Использовав привилегию зэка, я решил попробовать свои права гражданина — пошел на вахту 15-го и официально попросил свидания. К моему удивлению, свидание дали — часа на два или на три. Ирочка была тронута и позволила то, что называла лирическими отношениями.
За год впечатление ослабело, стало почти абстрактным, но следующим летом я опять добился свидания — и опять все пошло по новой. Потом Ирочку освободили (снизили срок до пяти лет и подвели под амнистию). Я готов был целовать милиционеров за эту милость. Ирочка, навестила меня в станице, где я работал учителем. Опять были лирические отношения, и опять она говорила, что не любит меня. Провожая ее на станции Кущевская, я испытывал минуты какого-то огромного, переходившего в страдание, блаженства. От неразделенной любви я стал курить (не закурив ни на фронте, ни в лагере). Курил сигареты «Прима», как она. Потом съездил к ней в ее родной южный город. И тут все вдруг кончилось, еще быстрее, чем началось. Я увидел одну из тех вечеринок, которые Ирочка описывала. Мне показалось скучно. Ирочка с упоением танцевала, не обращая на меня никакого внимания. Потом, когда все разошлись, пожалела меня и опять позволила целовать себя. Она была одновременно очень эмоциональна и эгоцентрична, любила пену влюбленности и многим позволяла себя целовать и обнимать — до известной черты.
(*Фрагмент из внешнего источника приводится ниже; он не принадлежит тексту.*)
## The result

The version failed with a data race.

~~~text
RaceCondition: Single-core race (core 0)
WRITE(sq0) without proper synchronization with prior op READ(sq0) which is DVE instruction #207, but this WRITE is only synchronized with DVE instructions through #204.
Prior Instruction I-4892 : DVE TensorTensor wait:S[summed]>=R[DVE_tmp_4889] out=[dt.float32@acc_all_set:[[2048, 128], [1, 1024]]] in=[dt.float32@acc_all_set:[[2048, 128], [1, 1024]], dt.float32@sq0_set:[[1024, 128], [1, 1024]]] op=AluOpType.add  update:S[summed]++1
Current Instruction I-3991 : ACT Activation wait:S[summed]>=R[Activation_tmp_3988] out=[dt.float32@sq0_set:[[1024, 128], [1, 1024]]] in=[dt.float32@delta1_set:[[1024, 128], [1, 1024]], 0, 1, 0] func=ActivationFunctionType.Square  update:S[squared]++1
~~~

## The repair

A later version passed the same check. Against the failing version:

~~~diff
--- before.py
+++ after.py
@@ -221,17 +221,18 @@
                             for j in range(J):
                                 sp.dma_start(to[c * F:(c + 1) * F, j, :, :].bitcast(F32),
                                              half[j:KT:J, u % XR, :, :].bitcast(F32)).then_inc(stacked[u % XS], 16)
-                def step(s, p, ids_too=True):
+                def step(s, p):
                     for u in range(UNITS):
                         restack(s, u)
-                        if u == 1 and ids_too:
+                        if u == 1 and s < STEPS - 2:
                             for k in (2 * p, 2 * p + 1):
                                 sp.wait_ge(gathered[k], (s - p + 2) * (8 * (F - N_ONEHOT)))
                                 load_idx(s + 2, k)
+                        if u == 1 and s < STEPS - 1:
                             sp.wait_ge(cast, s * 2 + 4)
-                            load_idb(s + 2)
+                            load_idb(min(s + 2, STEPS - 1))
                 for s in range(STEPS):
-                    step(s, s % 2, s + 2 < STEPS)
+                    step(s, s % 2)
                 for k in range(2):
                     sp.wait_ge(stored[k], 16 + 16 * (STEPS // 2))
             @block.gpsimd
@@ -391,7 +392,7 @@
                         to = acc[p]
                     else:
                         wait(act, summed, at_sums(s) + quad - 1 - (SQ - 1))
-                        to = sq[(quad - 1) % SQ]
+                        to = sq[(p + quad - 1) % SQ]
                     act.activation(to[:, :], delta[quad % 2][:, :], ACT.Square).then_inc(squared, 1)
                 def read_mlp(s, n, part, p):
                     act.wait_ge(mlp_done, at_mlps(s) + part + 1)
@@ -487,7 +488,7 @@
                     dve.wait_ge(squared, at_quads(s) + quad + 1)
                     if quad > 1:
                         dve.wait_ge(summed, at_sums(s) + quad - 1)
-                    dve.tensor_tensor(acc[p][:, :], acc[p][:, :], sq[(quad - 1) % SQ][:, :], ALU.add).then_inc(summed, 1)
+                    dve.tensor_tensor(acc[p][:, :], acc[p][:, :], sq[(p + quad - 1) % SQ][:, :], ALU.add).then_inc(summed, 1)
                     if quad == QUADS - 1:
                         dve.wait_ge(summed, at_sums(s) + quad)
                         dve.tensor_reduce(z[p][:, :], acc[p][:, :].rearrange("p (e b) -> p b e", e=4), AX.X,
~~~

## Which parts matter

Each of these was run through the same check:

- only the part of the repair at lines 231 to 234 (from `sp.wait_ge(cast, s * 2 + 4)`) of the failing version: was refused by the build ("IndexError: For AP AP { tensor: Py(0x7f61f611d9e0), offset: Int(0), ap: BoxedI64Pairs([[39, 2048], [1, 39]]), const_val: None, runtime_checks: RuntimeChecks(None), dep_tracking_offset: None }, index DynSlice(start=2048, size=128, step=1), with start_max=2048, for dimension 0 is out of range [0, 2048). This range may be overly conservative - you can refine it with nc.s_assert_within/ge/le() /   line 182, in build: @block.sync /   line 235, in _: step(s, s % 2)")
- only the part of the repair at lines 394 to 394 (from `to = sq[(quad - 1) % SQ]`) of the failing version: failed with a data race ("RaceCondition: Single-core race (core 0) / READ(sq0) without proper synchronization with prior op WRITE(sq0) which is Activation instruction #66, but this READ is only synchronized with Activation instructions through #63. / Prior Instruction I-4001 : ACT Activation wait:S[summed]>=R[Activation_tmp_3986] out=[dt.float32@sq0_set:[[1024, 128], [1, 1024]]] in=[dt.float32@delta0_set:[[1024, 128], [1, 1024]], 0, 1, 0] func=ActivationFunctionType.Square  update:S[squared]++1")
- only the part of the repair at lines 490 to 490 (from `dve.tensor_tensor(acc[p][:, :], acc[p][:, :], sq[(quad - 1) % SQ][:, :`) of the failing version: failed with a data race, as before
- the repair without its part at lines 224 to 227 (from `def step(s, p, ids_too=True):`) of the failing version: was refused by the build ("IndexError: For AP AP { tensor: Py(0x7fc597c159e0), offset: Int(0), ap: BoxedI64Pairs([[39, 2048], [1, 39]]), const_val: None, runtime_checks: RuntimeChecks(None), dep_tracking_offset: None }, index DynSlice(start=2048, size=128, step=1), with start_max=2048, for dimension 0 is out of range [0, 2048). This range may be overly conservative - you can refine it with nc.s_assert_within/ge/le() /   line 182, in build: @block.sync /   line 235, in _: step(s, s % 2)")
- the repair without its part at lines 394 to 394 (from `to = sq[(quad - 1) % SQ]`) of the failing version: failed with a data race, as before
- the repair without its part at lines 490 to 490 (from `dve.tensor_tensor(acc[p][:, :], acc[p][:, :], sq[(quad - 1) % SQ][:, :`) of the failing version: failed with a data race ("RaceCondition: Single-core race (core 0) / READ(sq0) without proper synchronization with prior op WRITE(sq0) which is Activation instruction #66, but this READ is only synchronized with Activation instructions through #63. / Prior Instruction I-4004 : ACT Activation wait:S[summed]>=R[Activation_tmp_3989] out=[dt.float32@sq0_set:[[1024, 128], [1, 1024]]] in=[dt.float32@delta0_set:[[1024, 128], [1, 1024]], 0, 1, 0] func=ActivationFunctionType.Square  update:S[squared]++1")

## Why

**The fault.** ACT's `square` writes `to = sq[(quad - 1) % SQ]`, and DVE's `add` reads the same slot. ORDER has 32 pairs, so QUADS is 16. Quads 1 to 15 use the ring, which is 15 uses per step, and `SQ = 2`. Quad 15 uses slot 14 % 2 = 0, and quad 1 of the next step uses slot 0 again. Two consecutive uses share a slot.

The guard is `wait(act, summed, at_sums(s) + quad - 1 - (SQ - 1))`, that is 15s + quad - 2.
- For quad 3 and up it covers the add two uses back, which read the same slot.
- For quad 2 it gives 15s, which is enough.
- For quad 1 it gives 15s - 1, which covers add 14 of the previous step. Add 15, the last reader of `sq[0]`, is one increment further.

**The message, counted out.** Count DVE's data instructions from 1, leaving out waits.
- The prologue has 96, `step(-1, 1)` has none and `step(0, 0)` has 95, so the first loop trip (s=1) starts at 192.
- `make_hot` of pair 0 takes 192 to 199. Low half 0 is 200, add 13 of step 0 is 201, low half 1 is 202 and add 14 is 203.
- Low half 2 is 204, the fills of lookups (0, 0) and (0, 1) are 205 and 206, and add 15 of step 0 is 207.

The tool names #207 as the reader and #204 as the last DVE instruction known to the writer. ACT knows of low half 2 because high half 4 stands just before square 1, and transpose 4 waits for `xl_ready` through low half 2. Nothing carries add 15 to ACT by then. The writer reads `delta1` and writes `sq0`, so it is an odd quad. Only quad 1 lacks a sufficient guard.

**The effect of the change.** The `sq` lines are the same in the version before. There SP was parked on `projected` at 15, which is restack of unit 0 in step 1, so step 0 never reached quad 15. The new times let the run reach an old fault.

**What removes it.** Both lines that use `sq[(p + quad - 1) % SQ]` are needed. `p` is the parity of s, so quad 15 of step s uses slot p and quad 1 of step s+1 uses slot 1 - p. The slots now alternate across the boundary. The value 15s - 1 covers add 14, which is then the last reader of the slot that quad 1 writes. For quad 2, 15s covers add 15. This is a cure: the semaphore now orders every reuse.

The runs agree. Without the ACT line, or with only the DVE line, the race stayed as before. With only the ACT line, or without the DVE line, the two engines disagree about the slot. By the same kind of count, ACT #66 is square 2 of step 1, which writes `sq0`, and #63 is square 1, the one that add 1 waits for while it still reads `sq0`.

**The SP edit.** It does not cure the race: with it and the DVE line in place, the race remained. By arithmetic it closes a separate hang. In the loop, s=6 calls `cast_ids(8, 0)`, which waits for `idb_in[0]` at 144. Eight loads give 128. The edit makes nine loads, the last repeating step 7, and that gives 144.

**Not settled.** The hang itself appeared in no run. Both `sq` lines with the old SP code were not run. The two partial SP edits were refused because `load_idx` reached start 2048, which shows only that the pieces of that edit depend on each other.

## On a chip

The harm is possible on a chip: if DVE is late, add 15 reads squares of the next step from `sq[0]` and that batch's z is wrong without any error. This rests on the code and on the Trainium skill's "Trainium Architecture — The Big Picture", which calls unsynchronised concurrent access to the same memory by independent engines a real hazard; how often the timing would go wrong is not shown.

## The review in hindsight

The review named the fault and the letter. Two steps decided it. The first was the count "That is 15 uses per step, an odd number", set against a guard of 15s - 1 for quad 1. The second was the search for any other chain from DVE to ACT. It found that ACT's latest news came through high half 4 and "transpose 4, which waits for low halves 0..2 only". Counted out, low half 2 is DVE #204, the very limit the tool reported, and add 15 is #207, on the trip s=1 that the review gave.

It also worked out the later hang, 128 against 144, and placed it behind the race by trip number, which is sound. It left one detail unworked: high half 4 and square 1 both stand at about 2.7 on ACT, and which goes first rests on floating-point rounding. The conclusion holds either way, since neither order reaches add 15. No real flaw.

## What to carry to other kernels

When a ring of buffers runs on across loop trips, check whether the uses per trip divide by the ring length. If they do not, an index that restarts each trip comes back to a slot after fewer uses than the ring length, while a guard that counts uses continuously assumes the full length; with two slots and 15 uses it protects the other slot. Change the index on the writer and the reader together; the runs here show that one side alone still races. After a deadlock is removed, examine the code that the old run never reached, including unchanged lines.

Во времена Пушкина это называлось полудева. Я все сразу увидел в натуральную величину. Поэтическая дымка, свившаяся из ее рассказов и окутавшая ее каким-то волшебным покрывалом, вдруг распалась. Я целовал почти из вежливости, чувствуя, что больше не люблю. Утром я уехал и через несколько дней послал прощальное письмо.
Что это такое? Чистая иллюзия, которая поманила и распалась, или что-то реальное, скрывшееся за иллюзией иллюзии? А романтическая дымка, окутавшая в 1941 году всю мою родину? А призрак Революции, за которым бросилась русская интеллигенция?
По силе чувства то, что я испытывал к Ирочке, — настоящая любовь. И настоящая любовь, которая пришла потом, сильнее не была. Только глубже, до уровня, на котором уже нет никакого обмана. Чем больше узнаешь человека, тем больше его любишь. А в ненастоящей любишь призрак, фантом, романтическую дымку. Дымка развеялась. Но то, что любовь перевернула в тебе самом, — это остается. И после Ирочки, и после войны, и после революции.
Несколько лет спустя Ирочка, скучая в декрете, написала мне грустное письмо. Я ответил, что глубоко благодарен ей за то, что было, чему она меня научила. И правда, всякая искренняя любовь (к женщине, к идее. к стране) чему-то учит. Даже если женщина не та, и идея не та, и страна не та. То есть и та, и не та. Потому что если любовь, то всегда — та. Сама любовь уже то, самое главное. У Битова есть рассказ «Сад», в котором герой понимает, что и он не настоящий, и она не настоящая, а любовь — настоящая. От Бога, а не от этого мужчины и этой женщины.
Очень трудно разобраться в танцах Майи, иллюзии.
Говорят о моде (на революцию, либерализм, патриотизм, религию). Мода захватывает — а потом исчезает, и непонятно, как люди могли верить вчерашнему кумиру. Но слово мода неточно. Правильнее — не мода, а Майя. Мода скользит по поверхности души, а глубокий наплыв захватывает саму душу, и сама душа дрожит и трепещет. Дух женственности, дух времени, дух культуры вполне реальны: ровно настолько, насколько реальны время, пространство, история. Старушка, принесшая вязанку дров на костер Яна Гуса, шла за Майей истины. И Ян Гус, привязанный к своему столбу, понимал этот дух и сказал: «Святая простота!» Святая иллюзия. Святая ложь.